I'm sure that in this great mass of speculation there are reasons why this Cannot Possibly Be but I ask the story based question again. Do you want it to be possible for there to be a mobile Aegis? If so don't bring up world wrecking possibilities. There are enough means for the Magi to break the world already.

3 Likes

If we can distance ourselves from just errataing in a mobile Aegis, we may be able to introduce sufficient rules to have a mobile Aegis in some sagas, based on new Ars Magica 5 contents.
We need some new rules. Perhaps around a new Target replacing T: Boundary in a variant Aegis, which is not accessible to just anybody and brings its own limitations. Or a way to enchant an Aegis into a vessel, thus turning it into an enchanted device and thereby invoking all the limits on expanding and disassembling it.

So I am speculating about a new Legend of Hermes. A seafaring follower of Notatus and Seeker of the wisdom of Atlantis, now buried with their vessel at the bottom of the sea.
There is a legend about a variant Aegis protecting it! But where is it sunk, and what remains of it? What did its creator find on its last voyage?

There may be whispers, that our Seeker found the pre-Hermetic mystery of the protections of the Paralus, studied them, incorporated them into their own vessel and then embarked onto its last voyage.

1 Like

The Aegis of Assault has horrible aesthetics, and should not be possible for that reason.

I'd note that warding a ship against water would stop you taking drinking water aboard; better make it a bit more specific. And be prepared for the Warping.

There is more story potential in @OneShot's idea of characters trying to create a Aegis they can use with their ship-based covenant than there is in simply saying that it is already possible.
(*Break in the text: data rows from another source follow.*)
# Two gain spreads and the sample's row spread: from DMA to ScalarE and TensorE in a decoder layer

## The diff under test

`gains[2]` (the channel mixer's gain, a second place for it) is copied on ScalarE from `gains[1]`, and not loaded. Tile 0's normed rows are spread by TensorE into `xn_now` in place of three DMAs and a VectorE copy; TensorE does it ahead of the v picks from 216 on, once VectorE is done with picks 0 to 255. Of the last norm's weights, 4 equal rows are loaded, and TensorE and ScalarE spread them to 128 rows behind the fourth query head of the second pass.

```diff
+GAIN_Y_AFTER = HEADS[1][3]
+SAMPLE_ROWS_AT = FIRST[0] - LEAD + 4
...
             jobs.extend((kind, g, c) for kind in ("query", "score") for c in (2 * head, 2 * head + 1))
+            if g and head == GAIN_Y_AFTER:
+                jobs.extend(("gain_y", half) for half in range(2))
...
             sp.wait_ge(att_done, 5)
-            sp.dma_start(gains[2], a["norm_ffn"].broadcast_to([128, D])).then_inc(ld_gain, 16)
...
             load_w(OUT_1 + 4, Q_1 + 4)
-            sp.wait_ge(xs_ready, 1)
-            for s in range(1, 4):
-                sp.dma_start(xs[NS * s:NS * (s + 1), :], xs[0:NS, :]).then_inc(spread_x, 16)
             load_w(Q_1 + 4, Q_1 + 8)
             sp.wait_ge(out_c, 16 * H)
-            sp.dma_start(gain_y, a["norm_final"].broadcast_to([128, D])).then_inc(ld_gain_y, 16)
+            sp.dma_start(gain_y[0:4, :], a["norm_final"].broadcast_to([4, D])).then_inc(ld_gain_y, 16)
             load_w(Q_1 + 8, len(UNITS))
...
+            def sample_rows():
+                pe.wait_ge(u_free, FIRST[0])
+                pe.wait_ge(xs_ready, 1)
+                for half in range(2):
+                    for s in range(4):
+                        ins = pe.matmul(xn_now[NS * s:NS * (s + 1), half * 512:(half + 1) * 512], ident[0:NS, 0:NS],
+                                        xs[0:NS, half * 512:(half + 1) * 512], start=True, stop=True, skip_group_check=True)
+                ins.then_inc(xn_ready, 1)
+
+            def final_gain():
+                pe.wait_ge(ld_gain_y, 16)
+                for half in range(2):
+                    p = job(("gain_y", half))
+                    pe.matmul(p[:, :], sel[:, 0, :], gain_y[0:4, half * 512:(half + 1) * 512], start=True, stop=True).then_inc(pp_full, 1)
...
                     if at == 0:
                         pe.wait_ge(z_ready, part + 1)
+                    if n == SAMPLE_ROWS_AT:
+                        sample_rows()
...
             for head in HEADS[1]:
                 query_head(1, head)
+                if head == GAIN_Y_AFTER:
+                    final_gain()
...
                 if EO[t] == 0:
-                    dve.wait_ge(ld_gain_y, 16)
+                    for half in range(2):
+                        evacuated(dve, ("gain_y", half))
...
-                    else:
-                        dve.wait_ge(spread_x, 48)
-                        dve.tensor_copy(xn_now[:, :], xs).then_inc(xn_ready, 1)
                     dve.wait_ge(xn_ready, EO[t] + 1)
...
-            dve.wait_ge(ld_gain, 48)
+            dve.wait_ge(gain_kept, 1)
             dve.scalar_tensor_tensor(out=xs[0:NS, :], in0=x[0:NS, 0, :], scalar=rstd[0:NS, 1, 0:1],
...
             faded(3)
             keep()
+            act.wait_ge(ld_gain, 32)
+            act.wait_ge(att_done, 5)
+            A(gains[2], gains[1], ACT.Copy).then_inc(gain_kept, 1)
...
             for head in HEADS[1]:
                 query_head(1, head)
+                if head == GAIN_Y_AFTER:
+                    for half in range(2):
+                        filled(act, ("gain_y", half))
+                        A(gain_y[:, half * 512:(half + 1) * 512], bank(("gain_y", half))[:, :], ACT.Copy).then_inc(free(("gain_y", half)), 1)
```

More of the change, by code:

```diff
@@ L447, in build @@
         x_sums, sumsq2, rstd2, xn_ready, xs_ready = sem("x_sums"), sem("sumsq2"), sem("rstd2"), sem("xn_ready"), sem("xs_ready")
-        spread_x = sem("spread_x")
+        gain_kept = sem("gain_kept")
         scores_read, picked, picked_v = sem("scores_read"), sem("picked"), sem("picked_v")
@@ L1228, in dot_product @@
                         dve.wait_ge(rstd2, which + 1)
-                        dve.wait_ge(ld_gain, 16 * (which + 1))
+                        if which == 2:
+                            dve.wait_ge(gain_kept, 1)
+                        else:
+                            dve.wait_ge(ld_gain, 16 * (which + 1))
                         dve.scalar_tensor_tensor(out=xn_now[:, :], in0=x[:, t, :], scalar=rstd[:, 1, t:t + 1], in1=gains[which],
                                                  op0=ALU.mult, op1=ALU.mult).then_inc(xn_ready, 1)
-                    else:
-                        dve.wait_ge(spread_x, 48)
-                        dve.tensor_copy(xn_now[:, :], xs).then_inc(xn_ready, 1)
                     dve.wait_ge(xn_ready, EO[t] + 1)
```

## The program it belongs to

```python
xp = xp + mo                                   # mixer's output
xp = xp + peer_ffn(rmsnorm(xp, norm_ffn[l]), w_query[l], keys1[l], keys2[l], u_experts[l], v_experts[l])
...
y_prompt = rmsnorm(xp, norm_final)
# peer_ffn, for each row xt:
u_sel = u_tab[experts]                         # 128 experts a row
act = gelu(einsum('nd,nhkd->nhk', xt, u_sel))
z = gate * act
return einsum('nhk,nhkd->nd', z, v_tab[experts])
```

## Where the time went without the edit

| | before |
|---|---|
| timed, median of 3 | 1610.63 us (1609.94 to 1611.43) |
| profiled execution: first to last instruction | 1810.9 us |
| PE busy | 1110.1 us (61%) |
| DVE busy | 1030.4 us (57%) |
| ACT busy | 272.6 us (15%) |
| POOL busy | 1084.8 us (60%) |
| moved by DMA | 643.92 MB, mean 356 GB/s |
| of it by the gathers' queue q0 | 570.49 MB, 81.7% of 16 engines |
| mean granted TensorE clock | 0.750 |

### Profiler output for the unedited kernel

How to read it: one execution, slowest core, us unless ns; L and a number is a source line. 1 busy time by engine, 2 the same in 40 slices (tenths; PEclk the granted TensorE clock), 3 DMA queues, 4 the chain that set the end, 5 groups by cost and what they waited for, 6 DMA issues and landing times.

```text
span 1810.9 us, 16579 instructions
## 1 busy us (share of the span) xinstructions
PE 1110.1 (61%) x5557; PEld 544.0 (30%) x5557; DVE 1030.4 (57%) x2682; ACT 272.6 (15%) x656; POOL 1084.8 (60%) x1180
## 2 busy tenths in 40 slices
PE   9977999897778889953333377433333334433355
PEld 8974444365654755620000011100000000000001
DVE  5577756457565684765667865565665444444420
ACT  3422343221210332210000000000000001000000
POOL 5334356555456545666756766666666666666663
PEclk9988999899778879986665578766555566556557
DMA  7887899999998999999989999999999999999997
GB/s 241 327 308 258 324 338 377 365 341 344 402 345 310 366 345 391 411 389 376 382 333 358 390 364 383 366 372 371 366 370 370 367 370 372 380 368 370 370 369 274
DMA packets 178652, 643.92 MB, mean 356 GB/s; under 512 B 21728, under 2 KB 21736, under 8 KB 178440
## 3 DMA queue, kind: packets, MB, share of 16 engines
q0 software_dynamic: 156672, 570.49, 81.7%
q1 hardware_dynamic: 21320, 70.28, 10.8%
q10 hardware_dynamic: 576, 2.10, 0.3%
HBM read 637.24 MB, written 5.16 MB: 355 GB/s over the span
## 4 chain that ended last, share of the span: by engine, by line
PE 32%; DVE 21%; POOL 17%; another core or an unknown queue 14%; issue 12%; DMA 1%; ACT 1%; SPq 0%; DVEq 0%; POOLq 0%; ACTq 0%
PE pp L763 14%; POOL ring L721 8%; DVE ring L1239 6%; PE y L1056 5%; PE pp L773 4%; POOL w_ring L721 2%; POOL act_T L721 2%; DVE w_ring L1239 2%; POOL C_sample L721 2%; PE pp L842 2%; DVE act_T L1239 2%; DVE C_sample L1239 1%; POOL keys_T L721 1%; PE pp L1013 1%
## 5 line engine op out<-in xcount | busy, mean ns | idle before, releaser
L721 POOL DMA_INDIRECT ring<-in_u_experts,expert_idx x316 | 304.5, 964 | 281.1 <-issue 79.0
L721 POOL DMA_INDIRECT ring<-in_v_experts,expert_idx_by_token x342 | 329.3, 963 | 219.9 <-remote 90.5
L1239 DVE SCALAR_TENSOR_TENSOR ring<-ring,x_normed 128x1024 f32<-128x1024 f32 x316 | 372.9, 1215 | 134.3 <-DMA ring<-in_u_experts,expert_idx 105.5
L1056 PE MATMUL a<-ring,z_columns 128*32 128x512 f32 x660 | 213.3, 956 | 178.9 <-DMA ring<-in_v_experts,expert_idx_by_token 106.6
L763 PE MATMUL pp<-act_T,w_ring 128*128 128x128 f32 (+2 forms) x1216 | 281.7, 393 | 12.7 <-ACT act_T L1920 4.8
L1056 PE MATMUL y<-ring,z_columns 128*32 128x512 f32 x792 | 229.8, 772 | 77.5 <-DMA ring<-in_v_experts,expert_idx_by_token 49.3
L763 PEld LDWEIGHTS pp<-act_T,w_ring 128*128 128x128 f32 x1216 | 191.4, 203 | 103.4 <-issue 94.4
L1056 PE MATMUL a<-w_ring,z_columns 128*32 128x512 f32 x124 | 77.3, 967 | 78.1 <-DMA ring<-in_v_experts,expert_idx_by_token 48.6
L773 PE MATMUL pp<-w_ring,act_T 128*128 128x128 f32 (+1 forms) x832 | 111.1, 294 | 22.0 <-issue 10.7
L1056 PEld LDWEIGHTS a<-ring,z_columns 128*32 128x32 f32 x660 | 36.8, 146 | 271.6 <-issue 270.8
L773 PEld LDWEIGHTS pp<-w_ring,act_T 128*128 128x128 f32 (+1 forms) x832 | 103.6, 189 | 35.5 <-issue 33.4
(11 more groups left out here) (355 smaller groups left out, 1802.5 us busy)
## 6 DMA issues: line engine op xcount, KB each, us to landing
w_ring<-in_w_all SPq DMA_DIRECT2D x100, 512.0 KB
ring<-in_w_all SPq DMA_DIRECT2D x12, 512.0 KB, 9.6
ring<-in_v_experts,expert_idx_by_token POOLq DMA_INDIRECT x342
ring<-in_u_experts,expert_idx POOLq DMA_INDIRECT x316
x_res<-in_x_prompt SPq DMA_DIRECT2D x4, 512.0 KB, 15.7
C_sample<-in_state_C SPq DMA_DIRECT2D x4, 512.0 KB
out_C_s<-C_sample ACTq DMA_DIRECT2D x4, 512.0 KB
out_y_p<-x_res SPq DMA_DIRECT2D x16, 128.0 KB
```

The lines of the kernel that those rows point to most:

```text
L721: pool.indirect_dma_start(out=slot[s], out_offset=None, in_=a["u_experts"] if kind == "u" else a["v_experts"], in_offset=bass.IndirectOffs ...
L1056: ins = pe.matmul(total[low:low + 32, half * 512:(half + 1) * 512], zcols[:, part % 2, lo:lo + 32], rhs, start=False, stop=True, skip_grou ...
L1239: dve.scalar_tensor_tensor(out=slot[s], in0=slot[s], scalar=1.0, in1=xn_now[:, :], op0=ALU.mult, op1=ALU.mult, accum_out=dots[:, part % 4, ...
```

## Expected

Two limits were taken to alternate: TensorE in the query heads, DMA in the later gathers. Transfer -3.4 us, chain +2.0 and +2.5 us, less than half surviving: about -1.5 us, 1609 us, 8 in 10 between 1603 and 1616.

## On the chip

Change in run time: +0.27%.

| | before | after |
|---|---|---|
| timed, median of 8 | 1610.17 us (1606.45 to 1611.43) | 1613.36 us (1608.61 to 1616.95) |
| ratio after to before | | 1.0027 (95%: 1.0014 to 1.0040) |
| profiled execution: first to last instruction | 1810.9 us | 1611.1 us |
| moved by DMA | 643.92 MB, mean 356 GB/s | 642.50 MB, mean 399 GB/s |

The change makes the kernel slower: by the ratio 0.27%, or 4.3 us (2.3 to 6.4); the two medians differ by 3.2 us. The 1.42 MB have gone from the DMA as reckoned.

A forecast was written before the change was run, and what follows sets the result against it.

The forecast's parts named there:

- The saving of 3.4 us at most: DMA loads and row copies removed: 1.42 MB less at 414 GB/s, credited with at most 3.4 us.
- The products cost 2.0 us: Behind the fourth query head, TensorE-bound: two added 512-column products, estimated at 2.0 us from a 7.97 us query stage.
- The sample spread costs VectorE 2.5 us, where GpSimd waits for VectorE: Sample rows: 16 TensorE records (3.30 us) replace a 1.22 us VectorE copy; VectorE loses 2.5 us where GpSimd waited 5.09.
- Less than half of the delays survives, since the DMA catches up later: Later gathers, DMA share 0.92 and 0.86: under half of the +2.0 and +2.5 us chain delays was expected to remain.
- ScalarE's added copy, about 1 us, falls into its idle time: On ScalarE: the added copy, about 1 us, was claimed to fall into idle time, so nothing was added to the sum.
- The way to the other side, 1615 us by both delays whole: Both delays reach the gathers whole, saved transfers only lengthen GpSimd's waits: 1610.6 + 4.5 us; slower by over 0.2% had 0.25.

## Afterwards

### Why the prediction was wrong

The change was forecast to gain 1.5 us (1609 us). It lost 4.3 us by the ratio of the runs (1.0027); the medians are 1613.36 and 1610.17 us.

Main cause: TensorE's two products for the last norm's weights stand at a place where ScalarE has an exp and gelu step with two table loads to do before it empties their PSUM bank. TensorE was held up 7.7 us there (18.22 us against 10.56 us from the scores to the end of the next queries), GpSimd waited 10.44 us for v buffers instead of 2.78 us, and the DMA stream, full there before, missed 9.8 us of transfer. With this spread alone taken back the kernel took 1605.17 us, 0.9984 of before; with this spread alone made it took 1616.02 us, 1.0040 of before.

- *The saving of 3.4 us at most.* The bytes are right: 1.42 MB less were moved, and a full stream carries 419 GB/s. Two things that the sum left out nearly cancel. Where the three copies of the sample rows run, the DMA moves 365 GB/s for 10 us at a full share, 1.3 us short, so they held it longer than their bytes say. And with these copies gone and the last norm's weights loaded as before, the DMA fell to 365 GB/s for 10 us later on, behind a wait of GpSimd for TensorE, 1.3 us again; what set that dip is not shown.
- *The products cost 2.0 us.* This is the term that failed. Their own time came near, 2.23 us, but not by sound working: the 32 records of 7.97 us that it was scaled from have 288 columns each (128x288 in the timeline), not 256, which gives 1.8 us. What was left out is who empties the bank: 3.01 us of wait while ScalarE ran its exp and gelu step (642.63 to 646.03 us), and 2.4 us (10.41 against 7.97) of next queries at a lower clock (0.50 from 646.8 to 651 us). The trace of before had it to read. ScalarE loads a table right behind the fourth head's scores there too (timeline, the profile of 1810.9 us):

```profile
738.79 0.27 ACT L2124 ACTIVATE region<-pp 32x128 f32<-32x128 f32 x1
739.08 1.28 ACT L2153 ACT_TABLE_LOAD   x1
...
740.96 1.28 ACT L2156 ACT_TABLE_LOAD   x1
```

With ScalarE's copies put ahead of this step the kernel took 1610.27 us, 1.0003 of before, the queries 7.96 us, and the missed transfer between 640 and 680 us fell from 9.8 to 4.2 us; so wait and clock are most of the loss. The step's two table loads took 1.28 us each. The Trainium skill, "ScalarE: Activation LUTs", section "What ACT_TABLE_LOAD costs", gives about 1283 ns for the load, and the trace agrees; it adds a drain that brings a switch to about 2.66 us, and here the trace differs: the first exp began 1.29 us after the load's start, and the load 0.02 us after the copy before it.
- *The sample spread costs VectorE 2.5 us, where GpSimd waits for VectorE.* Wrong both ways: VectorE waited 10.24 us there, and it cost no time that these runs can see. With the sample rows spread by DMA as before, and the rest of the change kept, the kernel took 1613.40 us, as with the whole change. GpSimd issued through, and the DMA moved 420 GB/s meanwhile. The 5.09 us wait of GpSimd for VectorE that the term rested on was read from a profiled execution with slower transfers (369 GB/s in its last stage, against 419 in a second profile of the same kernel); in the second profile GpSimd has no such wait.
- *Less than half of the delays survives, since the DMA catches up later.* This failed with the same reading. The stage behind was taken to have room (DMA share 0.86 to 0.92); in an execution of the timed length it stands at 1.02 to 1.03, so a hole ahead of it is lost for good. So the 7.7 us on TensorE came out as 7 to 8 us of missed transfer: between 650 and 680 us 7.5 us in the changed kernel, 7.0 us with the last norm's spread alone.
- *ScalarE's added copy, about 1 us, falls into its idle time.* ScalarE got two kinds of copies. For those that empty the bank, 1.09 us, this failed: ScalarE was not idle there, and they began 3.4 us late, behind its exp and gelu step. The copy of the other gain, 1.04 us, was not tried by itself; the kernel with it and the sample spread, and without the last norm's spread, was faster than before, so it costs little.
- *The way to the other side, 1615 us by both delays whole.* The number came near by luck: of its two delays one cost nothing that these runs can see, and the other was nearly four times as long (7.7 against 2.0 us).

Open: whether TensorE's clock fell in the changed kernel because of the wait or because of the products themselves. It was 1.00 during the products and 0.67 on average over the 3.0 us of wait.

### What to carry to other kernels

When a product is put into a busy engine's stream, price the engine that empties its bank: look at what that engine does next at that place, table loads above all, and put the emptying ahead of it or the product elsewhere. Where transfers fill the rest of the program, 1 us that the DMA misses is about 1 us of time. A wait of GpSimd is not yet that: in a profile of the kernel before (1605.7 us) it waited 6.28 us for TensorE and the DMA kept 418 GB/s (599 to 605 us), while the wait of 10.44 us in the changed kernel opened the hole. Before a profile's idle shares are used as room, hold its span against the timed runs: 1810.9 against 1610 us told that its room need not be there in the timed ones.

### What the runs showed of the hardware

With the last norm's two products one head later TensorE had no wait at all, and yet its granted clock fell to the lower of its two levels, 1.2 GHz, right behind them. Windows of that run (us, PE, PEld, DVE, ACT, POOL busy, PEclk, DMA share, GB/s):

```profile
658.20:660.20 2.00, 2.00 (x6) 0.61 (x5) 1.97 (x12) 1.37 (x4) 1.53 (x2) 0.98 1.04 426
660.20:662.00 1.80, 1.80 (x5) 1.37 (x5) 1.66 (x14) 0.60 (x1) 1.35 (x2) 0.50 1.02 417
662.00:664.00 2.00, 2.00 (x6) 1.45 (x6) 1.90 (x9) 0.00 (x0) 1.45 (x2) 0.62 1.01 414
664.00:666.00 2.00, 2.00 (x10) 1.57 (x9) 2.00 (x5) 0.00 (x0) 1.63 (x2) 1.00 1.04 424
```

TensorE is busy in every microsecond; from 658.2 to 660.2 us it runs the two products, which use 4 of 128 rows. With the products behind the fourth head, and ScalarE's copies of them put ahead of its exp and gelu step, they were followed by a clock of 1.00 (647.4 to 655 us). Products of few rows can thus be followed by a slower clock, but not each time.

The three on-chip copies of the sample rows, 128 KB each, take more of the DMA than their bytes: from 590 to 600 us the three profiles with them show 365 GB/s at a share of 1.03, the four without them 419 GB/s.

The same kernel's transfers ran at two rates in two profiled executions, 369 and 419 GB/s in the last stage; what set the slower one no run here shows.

Another bit of bad aesthetics: Wards do not exert force, so a circle ward passing over someone does not move them. However, if you can drop it over them, as if this were some sort of hoopla stand, they cannot leave. There are easier ways to paralyse someone, so this is not a balance problem, but, as I say, I really don't like the aesthetics.

Mind you, I'm not really fond of the aesthetics of orphaned Aegides floating in space…

I feel that something like this is correct. We don't necessarily need anything more precise than that; we have coped without for 17 years, after all.

Still thinking about this.

3 Likes

There are, I think, two elements to this-

  1. the fence represents the perimeter, but is not the perimeter
  2. magic is all about symbolism.
    As such you should be able to alter the fence to alter the perimeter (perhaps with a ReVi spell involved), but it should not allow you to simply pick up the fence and redefine the boundary.

The other thing I keep having images of is ancient (like ancient Greece) naval battles which consisted primarily of ramming two ships into each other until one of them breaks.

If we go by this (and I'm not opposed to this), anything crossing a ring/circle, breaks it.
Yes, that explicitly includes a blade of grass falling across the line.
That is a traditional way of symbolically 'cutting' a magic circle.